Steve looked as though that was the last thing he expected her to ask. "I... don't know," he said. "It wasn't on you when you... came back."
Darcy tilted her head, trying to think of where it had been before...
Peggy's handbag. It had been in Peggy's handbag, and she'd dropped it when Angie—
"Get me a tablet. A laptop. Anything," she commanded.
"Darcy—" Jane pleaded.
Tony appeared in the doorway then, a device in his hand.
"Give me that thing," Darcy said.
"Why didn't you tell me she was awake?" Tony asked Steve, an accusing tone in his voice.
"She just—" Steve began.
"Give me your tablet!" Darcy shouted, sitting up from where she was laying on a hospital-style bed and reaching for the computer in Tony's hand.
"I need to ask you some questions," Tony said instead.
Darcy fastened her eyes on his and silently insisted.
"Just give it to her, Tony," Jane said tearfully.
Steve sighed and stepped inside the room, putting his arm around Jane, and Tony followed slowly, allowing Darcy to snatch the tablet as soon as he was close enough.
He sank into the chair on the other side of the bed and weakly asked, "What happened?"
Darcy didn't pay much attention; she was googling fiercely and getting nothing for her trouble.
"Darcy," Tony said softly. "I—we thought you were dead."
No Angela Martinelli on imdb or wikipedia, nor, thankfully, in any obituaries. Darcy changed her tactics and focused on playbills. Maybe she'd moved, or… or gotten married, or something.
"You were gone for six days," Tony told her. "Where were you all that time?"
Darcy sighed, finding nothing she recognized even in the chorus lines of the New York stage scene.
"Darcy," Jane said again. "Please, tell us. Where were you?"
"Darcy?" Steve urged.
She looked up at him. There was a strange look in his eyes; it wasn't just concern that she might be crazy, it was more than that. Fear? What was Steve afraid of?
"Peggy," Darcy said suddenly. Steve's eyes widened, the word hitting him like a physical blow. "I was wearing Peggy's dress."
Tony sat up and scooted forward. "We're running tests on it now," he told her. "Were you—"
"I should give it back to her," Darcy said, still focused on Steve. "I didn't mean to borrow it for this long."
Steve held a hand out to silence Tony. "She never said anything about you," he whispered.
"I never said anything about you," Darcy replied. "I didn't think it would help anything. And..." She sighed. "Will you take me to see her, Steve? I should apologize. And I have some things I need to know."
He smiled, sadness in his eyes, and nodded.

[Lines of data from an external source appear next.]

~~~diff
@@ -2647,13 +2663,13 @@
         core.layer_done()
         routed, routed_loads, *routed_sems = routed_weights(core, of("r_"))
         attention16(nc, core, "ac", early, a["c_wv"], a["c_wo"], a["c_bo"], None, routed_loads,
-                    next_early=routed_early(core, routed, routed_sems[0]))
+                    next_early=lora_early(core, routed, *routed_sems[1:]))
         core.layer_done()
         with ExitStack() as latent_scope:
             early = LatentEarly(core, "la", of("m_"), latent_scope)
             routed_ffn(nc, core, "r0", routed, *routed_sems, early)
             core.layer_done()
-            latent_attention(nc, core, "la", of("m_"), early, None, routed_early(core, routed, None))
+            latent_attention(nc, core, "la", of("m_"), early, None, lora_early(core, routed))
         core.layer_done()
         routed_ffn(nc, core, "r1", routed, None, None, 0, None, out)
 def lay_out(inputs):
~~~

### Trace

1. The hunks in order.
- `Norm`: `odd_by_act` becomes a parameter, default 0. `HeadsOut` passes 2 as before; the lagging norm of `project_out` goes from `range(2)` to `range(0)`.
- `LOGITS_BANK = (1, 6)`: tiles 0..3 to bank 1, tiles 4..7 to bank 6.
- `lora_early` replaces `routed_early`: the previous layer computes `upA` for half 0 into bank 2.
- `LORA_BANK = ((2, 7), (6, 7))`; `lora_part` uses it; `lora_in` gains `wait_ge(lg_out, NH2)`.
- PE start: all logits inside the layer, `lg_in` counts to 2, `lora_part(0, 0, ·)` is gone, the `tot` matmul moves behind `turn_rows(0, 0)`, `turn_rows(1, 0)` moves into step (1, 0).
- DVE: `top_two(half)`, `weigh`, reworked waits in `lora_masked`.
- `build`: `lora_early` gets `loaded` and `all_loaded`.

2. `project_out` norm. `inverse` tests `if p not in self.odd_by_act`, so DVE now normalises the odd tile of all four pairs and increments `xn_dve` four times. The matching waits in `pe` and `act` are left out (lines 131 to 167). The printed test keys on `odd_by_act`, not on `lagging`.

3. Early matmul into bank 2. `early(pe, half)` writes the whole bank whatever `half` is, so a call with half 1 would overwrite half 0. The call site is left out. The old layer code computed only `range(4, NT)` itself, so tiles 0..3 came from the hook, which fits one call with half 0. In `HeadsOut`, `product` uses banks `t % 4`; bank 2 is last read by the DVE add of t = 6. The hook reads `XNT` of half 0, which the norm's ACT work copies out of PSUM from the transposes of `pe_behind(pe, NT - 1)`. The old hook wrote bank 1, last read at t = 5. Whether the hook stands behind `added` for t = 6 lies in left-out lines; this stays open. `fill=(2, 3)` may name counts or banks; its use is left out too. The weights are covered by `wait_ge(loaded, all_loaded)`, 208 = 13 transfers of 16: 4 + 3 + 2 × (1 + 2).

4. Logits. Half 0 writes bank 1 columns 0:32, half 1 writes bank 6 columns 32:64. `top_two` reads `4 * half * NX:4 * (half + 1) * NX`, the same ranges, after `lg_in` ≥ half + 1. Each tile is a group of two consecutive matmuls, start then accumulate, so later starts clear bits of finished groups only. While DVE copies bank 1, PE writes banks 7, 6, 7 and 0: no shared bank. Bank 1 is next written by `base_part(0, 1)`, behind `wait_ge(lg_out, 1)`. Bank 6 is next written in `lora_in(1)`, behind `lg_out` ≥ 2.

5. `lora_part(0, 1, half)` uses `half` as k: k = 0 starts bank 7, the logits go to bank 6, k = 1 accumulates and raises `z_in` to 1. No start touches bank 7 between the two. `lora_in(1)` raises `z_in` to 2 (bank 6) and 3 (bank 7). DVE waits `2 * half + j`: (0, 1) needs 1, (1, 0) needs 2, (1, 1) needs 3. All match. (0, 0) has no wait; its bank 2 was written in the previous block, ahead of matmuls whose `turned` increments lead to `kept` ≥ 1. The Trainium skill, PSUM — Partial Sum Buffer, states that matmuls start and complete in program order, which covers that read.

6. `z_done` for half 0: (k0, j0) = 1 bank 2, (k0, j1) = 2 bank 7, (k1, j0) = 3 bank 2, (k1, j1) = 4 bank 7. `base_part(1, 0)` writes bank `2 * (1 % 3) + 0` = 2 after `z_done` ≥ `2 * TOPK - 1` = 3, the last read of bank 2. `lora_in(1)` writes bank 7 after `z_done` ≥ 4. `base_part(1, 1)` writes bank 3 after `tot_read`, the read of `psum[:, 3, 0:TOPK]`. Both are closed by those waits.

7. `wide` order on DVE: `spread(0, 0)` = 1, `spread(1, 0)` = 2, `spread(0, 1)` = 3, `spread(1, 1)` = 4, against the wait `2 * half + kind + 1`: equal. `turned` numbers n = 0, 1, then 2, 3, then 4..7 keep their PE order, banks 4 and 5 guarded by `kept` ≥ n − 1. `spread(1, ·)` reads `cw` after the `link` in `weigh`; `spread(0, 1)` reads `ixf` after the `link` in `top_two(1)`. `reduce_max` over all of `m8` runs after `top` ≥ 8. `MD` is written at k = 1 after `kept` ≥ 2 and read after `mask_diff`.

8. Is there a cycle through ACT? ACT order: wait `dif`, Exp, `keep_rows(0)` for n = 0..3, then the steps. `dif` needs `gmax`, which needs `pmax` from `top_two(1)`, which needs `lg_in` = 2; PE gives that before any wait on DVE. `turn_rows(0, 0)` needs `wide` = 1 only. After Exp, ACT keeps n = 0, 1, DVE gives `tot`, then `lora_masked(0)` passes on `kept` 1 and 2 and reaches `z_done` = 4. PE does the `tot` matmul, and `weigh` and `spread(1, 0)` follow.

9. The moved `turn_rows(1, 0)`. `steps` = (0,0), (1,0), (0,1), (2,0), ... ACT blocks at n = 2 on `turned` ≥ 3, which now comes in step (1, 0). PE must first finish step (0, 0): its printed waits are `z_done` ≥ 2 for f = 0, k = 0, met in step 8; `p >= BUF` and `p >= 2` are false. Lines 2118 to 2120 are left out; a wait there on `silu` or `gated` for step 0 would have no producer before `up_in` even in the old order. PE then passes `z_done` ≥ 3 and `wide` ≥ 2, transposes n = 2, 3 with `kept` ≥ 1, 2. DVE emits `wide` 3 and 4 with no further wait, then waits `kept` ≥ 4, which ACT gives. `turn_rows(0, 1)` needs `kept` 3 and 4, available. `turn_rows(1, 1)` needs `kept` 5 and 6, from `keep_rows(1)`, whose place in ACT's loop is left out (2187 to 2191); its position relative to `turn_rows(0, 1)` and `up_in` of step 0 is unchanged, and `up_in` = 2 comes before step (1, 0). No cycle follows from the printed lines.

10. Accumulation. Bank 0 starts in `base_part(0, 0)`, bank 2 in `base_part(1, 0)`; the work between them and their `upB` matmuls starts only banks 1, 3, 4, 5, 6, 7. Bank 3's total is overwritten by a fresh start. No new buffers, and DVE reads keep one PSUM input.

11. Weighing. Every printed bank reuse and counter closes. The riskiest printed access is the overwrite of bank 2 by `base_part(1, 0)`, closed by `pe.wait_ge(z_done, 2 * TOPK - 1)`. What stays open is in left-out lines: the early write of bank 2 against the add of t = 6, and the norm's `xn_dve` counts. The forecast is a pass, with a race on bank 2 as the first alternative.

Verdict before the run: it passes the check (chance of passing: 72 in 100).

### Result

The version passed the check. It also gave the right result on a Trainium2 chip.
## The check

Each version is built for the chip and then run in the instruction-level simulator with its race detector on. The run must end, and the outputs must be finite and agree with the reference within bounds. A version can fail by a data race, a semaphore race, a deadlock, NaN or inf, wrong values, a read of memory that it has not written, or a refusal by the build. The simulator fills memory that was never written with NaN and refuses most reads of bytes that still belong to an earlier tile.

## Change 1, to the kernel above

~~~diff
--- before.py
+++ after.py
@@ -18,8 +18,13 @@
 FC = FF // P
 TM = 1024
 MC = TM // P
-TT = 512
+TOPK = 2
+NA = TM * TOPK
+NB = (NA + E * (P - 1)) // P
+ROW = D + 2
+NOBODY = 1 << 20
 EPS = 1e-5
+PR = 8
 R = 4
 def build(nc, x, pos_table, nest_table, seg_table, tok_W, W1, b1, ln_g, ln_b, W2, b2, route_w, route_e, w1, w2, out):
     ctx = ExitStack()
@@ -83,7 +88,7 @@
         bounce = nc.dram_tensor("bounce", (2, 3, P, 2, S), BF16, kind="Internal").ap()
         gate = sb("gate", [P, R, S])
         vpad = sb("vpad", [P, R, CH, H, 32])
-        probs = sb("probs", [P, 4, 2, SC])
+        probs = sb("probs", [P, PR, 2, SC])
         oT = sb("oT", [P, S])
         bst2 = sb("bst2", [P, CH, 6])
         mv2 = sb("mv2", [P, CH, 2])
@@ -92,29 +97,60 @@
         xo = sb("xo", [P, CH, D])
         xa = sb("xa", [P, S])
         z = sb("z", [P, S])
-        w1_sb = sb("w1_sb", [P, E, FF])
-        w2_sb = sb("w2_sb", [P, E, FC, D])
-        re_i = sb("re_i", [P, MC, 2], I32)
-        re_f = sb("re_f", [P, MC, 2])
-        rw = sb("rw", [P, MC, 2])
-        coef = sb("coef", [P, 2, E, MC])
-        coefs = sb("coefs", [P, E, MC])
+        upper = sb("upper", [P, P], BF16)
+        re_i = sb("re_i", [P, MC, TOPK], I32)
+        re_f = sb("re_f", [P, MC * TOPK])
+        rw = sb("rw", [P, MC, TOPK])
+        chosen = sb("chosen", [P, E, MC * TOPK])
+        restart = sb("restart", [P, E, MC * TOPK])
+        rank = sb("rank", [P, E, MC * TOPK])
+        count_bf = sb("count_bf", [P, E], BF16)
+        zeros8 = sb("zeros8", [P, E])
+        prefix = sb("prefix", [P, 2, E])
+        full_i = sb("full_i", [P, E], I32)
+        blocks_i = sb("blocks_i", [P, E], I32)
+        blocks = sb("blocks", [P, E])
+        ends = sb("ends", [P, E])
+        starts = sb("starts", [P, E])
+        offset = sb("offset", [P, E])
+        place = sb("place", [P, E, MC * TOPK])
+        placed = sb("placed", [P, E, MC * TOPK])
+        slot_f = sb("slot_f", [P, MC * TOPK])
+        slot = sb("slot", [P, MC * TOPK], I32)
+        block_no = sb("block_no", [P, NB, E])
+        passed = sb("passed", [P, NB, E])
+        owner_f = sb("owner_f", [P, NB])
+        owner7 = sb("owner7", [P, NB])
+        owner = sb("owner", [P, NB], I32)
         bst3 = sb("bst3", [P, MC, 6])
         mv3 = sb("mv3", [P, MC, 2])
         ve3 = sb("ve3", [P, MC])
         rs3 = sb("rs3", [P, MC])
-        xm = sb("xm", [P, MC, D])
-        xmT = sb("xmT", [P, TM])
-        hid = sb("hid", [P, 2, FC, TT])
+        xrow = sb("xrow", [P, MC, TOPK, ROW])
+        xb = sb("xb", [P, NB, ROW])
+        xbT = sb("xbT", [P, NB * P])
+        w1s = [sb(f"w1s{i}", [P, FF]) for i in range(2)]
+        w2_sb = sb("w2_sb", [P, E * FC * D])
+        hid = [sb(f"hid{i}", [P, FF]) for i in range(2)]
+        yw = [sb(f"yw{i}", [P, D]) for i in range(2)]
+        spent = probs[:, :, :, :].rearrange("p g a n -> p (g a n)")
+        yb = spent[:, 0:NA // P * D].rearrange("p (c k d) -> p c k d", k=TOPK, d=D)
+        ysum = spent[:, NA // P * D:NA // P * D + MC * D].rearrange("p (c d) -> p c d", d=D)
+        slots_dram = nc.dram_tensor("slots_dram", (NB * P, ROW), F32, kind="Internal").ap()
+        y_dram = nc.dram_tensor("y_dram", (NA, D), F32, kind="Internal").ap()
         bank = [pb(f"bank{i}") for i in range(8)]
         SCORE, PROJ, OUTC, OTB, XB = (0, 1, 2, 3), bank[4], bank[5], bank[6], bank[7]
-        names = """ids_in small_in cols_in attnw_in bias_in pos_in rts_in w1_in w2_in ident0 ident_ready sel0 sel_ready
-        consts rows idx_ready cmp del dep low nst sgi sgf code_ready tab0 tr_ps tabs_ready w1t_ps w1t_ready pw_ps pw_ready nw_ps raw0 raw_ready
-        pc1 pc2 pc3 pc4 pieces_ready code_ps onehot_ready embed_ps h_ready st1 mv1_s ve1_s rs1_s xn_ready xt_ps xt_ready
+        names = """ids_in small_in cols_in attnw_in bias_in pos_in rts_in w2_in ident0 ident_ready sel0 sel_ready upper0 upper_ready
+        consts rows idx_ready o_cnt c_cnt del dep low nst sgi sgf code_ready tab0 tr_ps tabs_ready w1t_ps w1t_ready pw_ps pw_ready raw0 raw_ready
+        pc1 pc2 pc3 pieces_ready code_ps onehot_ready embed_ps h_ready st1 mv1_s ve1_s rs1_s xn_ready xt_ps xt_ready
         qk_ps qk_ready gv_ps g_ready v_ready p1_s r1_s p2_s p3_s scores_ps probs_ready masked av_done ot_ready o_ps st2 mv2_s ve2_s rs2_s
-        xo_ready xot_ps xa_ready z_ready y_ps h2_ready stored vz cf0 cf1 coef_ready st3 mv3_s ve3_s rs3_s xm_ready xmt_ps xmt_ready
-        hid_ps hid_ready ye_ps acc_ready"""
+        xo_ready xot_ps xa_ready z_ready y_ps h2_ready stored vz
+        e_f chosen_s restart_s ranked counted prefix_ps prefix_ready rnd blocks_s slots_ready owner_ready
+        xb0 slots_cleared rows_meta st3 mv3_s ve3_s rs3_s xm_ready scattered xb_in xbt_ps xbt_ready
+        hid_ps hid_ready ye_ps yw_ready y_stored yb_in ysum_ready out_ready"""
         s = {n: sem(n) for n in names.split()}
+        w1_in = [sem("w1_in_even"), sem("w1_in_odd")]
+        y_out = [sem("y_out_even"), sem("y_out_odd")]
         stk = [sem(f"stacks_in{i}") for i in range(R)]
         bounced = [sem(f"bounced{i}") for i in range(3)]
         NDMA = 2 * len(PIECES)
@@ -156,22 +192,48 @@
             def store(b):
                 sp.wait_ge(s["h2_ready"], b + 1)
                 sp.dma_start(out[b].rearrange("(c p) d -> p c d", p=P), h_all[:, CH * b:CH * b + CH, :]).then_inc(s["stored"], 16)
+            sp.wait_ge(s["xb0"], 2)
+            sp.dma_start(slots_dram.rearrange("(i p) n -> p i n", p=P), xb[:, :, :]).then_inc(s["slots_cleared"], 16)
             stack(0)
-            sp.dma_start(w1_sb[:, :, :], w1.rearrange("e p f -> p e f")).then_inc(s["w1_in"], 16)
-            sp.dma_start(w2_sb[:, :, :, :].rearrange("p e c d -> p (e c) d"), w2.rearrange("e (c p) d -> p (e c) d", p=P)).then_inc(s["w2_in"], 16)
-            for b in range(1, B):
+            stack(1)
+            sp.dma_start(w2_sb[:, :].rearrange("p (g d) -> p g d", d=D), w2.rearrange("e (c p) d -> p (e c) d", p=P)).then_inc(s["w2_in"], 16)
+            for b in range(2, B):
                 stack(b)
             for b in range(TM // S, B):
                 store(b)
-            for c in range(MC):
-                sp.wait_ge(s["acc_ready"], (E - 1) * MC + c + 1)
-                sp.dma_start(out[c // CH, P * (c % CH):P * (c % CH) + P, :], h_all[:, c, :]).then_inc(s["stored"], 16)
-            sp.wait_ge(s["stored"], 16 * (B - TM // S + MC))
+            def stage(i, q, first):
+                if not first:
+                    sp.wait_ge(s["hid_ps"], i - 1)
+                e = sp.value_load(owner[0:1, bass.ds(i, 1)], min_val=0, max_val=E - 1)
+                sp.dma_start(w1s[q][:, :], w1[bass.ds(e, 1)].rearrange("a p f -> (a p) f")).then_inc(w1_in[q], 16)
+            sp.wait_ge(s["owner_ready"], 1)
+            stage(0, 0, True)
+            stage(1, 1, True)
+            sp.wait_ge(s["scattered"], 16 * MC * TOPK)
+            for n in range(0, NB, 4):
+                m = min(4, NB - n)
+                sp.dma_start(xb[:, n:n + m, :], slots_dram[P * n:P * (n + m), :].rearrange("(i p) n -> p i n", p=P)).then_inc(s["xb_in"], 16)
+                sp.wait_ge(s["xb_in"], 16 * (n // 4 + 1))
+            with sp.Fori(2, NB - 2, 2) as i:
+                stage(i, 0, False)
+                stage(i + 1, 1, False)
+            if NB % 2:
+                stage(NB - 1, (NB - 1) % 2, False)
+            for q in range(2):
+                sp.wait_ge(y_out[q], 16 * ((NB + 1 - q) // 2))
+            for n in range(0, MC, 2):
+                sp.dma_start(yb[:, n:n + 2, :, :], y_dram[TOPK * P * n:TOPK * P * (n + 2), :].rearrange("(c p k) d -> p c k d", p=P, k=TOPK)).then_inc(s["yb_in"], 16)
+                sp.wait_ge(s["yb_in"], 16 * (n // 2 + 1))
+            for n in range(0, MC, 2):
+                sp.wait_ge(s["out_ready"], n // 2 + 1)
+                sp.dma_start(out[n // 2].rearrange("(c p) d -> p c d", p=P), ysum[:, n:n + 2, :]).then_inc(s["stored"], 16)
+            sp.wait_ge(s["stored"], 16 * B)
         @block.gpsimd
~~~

The common room was dark, but Darcy was sitting there anyway. She didn't want to open the box Peggy had given her that morning when a bunch of people were around, watching her get stabbed in the heart when she saw what was inside.
It wasn't that she was afraid of the others seeing her tears, but anguish is best felt alone.
She was halfway through the stack of things when she heard him come in.
"Steve's worried about you," he began.
She smiled. "And you're not," she finished.
"I didn't..." He sighed. "Are you... How are you?"
"Terrible," she replied.
After a few moments of silence, he said, "I'm sorry."
She shook her head. "The consequences of science," she replied.
Darcy listened to Tony shift his weight as he decided whether he should stay or go.
Finally, he stepped toward her. "How did you get back?" he asked.
"I don't know," she said, but she turned and held out the notebook for him.
"What's—?"
"It starts out, 'I don't know why you're messing around with time travel, idiot, but, well, you shouldn't.' The rest is incomprehensible."
Tony looked down at his father's handwriting as though he'd never seen it before. "Where did you get this?" he asked.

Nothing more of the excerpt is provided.